Women tend to communicate, collaborate and connect organically, although not all women are alike. Hiring women with these qualities into senior positions in your firm can help keep gender bias out of client interactions and enhance the firm in decisive ways. You can harness these qualities in your dealings with women clients as well.
Hidden biases to consider
Could you be communicating hidden bias in your dealing with women investors? Watch out for these five behaviors:
- Do you often find women investors remain silent or hold back during your meetings?
- When offering recommendations, do you direct women toward conclusions instead of presenting a detailed justification with give-and take conversation?
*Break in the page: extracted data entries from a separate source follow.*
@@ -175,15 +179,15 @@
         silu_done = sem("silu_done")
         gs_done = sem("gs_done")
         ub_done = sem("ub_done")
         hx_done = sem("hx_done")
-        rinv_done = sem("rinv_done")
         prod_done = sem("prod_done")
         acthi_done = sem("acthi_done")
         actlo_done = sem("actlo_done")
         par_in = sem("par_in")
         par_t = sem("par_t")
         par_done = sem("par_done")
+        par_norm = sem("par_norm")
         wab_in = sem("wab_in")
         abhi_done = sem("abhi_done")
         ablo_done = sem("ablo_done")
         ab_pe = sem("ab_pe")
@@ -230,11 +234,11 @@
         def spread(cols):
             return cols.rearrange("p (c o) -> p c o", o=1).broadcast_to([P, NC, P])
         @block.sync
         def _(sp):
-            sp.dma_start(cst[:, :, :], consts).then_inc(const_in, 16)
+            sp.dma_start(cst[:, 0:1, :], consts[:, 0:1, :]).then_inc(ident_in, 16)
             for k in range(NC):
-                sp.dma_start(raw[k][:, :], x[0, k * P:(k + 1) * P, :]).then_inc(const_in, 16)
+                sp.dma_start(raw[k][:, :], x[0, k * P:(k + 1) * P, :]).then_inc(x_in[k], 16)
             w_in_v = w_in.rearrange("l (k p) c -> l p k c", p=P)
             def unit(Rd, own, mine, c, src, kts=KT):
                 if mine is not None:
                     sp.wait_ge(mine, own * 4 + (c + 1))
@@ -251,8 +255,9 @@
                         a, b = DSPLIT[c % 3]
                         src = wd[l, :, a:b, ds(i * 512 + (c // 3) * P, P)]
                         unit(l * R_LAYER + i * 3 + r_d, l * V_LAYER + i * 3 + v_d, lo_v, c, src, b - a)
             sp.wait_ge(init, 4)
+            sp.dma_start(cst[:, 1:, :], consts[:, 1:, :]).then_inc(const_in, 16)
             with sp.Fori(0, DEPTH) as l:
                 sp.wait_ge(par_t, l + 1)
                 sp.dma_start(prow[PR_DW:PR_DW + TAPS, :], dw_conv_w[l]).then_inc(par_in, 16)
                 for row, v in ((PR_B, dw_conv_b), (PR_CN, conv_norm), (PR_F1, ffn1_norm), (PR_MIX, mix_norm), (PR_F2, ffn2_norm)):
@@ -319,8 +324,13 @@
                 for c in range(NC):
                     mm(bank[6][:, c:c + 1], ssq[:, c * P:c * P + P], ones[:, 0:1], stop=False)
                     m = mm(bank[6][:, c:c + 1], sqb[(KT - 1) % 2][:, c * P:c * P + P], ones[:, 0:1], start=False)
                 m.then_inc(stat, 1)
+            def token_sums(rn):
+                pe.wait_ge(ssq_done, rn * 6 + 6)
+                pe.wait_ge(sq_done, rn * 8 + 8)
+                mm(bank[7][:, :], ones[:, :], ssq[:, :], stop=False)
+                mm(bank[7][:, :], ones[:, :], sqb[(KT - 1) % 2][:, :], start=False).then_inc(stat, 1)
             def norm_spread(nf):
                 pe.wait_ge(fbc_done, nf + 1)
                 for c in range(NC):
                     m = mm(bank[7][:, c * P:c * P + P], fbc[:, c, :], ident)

- In meeting with a couple, do you direct your eye contact and body language to the male rather than the female?
- Do you launch straight into business on the phone, without spending a few moments to catch up on her home/family/personal life?
- Have you ever suggested that the family’s wealth was derived from the husband’s career in a two-career household?
Regardless of your intentions, you can see the ways small gestures can add or detract from building meaningful relationships with women clients. Small cues may convey bias or lack of inclusiveness. Work to avoid conscious bias by inviting dialogue with women you trust, perhaps current clients, employees and other stakeholders. Understand certain words and phrases that can trigger a negative response.
The aim is to develop the sensitivity to know how women expect to interact with you. Then, incorporate changes and make solid progress to becoming primary financial advisor — today and well into the future.